Помощь людям в страданиях веками была основой задачей медицины. Уже два века у врачей есть сильные средства обезболивания, а последние 30 лет наука о боли дала возможность смягчать страдания даже при самой жестокой боли. К несчастью, эти достижения недоступны в России. Сейчас, когда вы читаете эти строки, десятки тысяч людей по всей стране воют от боли, проклинают врачей и все святое, грызут подушку и вместе с ними страдают и душой умирают их близкие.
Спеша на работу или скучая у телевизора большинство людей не представляют как много вокруг страдания. Оно скрыто в больницах и за закрытыми дверями квартир. Но беда близко. Иногда в газеты выплескивается, как измученный больной расстрелял врача, убил себя. До прессы доходят самые ужасные случаи: брат убил сестру из сострадания к ее непереносимым мучениям.

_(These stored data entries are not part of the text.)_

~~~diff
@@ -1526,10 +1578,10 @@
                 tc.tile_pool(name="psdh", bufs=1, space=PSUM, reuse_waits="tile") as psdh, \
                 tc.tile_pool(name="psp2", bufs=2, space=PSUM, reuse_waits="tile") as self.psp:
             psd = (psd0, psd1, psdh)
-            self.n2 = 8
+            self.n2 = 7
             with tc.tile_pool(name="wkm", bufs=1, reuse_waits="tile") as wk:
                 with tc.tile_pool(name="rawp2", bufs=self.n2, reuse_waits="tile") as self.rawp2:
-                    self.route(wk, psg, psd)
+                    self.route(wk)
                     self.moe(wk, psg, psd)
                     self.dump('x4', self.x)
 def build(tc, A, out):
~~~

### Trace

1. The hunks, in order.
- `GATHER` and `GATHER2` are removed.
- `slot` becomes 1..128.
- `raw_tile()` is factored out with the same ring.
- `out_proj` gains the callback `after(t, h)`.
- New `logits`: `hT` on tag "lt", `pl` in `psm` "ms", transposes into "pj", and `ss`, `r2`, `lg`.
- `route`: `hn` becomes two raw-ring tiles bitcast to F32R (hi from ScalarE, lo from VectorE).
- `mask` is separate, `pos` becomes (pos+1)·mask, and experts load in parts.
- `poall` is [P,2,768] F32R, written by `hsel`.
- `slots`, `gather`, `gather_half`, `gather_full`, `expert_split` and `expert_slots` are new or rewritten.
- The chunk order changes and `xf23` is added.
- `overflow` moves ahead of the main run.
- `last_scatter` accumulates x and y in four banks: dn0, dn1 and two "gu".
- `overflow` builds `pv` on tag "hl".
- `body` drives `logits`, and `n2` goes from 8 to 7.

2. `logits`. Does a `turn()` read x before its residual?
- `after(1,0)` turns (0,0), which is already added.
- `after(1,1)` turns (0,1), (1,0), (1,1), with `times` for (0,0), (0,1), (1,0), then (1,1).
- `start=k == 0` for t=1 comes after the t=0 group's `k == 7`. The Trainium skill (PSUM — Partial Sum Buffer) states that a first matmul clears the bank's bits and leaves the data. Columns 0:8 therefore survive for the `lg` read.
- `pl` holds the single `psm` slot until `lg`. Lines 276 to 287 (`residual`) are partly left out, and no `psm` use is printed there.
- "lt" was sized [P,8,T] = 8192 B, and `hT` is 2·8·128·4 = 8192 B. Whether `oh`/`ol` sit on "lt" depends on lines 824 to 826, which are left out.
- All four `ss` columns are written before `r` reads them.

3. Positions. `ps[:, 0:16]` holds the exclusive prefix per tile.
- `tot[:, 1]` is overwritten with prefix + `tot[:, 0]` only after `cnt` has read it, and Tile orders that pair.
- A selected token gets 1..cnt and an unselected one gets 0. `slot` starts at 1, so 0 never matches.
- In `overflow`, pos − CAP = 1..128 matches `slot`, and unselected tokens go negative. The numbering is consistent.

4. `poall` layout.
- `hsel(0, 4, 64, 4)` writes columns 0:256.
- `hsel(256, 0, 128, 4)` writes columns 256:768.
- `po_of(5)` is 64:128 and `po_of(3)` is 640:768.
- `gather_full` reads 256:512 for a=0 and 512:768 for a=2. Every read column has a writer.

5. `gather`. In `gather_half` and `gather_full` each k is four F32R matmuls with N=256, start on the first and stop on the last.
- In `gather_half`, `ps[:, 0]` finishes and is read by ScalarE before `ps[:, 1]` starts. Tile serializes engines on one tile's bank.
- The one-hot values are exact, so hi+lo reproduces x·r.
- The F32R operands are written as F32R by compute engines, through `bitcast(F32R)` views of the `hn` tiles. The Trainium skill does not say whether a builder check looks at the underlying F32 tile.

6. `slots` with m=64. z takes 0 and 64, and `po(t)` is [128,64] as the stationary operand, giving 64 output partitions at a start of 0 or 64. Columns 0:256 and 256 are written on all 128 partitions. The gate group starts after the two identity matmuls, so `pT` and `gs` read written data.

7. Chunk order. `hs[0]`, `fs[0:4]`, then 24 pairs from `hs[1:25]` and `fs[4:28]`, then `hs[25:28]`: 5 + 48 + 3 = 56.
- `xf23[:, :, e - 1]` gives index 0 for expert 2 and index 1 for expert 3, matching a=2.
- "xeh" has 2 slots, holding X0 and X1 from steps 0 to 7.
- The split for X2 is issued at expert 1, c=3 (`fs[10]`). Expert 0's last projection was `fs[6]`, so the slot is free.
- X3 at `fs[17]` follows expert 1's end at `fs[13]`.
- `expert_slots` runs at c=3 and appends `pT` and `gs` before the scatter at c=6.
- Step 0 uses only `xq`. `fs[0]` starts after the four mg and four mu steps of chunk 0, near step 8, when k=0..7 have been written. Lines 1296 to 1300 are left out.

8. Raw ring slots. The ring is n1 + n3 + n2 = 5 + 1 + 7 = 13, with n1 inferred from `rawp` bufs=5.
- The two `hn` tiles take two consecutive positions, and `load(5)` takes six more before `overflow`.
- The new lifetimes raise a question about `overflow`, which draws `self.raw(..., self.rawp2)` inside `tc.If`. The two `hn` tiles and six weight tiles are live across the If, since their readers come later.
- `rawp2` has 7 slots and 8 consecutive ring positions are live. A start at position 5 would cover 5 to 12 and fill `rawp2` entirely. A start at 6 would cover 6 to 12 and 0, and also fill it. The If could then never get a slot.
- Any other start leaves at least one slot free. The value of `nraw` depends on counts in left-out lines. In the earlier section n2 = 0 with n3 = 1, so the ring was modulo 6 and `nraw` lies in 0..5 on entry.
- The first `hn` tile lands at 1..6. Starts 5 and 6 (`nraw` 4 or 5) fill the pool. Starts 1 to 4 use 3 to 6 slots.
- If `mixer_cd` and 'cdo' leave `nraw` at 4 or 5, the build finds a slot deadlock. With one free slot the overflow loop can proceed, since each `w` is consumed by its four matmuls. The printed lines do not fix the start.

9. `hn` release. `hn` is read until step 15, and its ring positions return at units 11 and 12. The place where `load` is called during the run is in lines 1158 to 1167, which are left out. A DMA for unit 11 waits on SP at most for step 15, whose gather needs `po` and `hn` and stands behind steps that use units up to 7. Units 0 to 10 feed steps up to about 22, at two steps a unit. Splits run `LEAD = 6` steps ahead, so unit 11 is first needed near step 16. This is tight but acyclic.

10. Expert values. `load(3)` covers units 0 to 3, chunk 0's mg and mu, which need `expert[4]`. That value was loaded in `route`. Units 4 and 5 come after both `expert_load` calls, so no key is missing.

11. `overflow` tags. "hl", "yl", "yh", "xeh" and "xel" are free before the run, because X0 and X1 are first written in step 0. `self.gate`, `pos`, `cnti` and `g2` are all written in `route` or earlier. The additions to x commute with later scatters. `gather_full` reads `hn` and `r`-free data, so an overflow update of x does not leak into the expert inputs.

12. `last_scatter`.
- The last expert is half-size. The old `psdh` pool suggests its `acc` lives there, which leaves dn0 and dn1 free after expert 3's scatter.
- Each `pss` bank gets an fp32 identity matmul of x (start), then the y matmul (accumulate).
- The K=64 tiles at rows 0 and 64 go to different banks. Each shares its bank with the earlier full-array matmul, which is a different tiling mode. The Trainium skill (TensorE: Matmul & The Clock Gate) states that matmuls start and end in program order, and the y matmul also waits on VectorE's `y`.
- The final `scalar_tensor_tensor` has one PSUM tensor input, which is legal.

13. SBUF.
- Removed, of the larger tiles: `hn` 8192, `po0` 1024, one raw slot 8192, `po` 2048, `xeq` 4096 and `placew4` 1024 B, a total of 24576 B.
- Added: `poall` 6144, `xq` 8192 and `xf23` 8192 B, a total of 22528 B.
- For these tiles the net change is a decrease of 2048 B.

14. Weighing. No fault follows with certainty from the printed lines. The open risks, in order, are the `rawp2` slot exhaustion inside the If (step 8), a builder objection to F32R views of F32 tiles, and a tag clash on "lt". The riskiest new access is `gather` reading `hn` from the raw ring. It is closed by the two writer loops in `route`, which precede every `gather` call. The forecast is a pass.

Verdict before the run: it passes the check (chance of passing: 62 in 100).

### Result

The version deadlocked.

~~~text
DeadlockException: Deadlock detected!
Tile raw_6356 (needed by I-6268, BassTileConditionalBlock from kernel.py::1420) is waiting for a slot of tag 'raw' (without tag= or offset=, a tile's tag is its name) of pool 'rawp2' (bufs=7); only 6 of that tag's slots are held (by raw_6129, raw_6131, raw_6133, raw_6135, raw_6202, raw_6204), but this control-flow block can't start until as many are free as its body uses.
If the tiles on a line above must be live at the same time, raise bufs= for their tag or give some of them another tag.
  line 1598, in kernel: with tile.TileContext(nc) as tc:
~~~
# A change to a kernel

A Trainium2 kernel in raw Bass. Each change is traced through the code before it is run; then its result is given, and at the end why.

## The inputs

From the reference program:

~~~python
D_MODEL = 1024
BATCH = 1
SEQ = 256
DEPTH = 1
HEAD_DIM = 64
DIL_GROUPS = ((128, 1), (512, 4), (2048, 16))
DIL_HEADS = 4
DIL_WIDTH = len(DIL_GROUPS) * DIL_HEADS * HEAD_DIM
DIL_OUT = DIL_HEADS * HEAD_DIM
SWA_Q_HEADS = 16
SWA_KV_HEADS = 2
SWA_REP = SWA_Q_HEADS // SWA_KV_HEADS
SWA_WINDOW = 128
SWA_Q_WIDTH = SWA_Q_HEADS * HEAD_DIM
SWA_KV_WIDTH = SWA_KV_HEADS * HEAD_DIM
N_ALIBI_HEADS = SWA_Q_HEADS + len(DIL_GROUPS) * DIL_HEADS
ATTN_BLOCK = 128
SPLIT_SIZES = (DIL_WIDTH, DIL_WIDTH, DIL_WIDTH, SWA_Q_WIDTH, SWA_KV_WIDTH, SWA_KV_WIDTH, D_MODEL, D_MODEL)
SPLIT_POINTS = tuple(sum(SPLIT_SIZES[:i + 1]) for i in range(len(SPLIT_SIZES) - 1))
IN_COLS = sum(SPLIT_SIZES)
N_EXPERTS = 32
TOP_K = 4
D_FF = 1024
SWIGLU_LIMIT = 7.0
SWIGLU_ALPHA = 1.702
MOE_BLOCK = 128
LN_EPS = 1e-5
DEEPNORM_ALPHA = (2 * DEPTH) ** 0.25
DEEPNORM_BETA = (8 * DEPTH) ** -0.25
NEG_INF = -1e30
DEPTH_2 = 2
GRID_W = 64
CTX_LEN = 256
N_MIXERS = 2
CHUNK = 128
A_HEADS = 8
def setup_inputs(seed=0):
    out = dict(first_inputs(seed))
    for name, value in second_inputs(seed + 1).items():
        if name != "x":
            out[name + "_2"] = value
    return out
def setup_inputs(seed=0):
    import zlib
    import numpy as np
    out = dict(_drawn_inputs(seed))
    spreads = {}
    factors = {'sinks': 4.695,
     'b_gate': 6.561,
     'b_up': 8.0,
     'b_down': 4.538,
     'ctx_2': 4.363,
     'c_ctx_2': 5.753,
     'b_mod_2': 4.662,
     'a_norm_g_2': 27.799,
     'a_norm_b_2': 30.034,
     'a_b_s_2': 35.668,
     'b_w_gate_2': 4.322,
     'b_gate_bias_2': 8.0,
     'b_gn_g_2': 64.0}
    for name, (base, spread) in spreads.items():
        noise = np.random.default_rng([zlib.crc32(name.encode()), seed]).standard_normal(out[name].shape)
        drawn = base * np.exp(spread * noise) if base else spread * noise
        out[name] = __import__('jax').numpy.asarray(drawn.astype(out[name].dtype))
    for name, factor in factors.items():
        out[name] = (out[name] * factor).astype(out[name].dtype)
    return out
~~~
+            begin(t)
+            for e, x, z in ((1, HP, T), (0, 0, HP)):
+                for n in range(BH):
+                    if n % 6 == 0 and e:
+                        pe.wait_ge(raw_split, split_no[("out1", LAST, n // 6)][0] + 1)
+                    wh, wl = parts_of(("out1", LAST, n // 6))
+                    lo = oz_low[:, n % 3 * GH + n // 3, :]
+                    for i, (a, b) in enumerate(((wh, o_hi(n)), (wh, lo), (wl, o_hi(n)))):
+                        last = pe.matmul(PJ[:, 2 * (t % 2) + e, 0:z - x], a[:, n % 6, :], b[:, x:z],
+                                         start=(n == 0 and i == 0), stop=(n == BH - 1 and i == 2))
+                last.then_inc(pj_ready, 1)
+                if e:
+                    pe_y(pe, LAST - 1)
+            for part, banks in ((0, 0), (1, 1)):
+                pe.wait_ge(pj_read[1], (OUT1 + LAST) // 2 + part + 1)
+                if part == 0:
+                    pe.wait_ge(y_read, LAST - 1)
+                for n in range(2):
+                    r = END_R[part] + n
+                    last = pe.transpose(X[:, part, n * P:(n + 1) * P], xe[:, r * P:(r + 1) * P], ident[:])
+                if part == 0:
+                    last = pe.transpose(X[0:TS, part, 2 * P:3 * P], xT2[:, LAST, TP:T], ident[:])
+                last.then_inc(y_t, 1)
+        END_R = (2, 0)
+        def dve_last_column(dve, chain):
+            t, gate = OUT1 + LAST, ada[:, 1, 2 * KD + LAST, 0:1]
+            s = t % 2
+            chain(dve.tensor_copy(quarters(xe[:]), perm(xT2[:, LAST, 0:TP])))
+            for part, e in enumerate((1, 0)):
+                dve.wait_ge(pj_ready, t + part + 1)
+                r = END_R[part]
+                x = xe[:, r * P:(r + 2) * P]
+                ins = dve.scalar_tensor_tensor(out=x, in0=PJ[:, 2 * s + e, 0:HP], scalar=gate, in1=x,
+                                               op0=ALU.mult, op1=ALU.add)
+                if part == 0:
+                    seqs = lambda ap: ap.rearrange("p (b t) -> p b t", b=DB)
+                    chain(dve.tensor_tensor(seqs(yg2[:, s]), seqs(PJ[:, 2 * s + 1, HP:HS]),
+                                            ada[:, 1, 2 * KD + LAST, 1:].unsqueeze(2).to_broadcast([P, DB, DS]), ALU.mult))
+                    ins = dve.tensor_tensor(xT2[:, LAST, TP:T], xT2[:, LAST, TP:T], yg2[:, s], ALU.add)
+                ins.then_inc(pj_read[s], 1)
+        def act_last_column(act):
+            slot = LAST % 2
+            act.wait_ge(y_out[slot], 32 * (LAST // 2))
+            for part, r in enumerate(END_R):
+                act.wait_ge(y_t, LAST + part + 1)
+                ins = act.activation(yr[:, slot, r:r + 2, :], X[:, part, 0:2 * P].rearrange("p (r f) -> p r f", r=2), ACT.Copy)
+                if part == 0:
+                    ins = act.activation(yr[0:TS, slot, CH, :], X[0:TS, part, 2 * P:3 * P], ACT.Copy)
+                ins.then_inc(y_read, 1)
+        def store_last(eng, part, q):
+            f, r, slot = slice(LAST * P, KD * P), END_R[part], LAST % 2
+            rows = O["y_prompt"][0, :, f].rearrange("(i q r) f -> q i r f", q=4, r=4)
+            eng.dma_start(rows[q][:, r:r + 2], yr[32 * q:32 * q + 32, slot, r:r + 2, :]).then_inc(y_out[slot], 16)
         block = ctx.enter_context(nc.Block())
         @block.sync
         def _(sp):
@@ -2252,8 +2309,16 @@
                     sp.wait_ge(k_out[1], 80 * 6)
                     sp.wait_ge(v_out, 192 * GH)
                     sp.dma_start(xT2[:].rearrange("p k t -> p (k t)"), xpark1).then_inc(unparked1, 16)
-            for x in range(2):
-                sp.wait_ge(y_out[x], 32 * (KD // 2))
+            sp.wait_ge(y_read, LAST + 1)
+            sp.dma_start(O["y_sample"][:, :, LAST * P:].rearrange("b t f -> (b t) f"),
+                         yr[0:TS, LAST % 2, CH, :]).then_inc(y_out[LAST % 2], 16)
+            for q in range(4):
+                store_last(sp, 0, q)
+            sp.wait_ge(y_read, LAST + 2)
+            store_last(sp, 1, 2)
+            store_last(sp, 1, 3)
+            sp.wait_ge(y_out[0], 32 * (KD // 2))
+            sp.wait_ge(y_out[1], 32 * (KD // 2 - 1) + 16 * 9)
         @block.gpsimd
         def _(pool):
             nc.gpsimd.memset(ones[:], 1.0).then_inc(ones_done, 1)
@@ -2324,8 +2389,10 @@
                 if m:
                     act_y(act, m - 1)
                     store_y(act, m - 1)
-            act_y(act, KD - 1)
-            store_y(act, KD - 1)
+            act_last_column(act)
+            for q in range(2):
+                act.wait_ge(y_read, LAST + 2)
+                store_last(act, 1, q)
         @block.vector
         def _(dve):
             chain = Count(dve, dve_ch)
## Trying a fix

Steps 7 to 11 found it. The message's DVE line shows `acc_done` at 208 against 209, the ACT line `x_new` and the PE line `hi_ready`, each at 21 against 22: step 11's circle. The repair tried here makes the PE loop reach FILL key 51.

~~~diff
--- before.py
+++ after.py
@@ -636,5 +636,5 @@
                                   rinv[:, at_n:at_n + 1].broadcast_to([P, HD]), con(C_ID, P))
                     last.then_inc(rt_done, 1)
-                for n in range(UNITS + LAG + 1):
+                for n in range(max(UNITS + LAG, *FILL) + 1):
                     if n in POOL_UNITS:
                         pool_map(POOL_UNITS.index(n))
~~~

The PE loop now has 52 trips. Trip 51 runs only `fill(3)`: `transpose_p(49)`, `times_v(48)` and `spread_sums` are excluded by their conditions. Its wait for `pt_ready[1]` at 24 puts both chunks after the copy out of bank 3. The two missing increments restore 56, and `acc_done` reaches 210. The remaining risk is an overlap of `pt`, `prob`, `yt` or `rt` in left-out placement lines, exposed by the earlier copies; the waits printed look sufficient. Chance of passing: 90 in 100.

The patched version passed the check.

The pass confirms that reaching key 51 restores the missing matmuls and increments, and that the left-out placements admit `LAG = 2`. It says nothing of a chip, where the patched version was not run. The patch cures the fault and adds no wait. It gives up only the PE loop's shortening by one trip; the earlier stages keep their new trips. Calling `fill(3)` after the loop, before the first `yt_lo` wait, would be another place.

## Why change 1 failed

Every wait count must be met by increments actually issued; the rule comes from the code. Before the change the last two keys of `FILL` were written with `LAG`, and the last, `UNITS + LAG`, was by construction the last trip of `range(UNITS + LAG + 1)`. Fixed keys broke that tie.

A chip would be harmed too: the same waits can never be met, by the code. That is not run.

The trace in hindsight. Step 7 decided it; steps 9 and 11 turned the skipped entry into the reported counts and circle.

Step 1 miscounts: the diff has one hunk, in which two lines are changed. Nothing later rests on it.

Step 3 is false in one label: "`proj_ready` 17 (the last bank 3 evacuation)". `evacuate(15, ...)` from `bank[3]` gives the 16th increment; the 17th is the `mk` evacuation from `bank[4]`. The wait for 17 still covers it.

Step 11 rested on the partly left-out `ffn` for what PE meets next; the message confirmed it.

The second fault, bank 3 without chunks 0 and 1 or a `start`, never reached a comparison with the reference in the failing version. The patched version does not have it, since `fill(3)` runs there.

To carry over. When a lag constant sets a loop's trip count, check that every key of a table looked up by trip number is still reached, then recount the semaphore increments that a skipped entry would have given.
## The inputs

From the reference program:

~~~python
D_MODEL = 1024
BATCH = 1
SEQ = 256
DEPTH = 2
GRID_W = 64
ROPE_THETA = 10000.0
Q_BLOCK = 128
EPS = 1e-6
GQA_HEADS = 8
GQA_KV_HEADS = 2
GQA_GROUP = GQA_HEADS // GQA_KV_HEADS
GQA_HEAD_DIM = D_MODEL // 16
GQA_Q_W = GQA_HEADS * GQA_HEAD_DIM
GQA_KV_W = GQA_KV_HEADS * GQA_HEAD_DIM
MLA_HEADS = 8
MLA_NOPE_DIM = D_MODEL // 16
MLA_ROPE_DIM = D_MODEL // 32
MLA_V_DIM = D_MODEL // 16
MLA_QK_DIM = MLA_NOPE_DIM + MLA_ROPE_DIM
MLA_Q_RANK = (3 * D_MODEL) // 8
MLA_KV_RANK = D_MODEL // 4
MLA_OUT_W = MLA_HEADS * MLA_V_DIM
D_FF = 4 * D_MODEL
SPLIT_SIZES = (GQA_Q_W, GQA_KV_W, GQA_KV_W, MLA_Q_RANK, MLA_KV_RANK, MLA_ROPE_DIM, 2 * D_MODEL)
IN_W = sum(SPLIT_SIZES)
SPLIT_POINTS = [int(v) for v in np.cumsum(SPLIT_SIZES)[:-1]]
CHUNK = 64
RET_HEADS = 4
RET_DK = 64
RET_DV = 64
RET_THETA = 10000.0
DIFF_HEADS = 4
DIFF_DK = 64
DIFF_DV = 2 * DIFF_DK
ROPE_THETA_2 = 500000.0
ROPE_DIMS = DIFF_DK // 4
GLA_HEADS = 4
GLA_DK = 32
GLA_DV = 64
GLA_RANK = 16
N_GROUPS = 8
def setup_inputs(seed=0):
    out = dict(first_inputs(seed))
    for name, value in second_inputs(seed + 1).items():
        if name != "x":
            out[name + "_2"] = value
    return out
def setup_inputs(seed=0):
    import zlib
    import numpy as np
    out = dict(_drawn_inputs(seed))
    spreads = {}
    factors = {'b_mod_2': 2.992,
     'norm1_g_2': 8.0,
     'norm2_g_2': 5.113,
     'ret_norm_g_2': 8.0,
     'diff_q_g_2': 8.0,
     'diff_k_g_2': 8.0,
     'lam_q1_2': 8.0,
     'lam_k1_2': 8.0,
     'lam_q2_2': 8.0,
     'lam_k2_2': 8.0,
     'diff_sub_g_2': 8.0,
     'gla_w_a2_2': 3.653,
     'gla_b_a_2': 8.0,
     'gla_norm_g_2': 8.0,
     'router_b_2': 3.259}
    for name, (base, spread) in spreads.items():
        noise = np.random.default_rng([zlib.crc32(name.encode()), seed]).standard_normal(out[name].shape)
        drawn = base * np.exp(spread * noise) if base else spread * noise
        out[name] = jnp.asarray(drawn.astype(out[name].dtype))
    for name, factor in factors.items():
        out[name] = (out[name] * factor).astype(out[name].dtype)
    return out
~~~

Моя знакомая врач, житель большого города, когда умирал ее отец, для того, чтобы получить обезболивающий препарат, целые дни проводила в диспансерах, в поликлиниках, ожидая консилиумов и в поездках в дальнюю аптеку. Для простого человека, незнакомого с системой, выполнить эти правила почти невозможно, настолько они сложны. Для жителей села их просто невозможно выполнить – аптек, в которых имеются обезболивающие препараты, очень мало даже в крупных городах, а на селе, в малых городах их иногда просто нет. А ведь помимо поездок за лекарством для больного, родственники должны еще зарабатывать себе и ему на жизнь…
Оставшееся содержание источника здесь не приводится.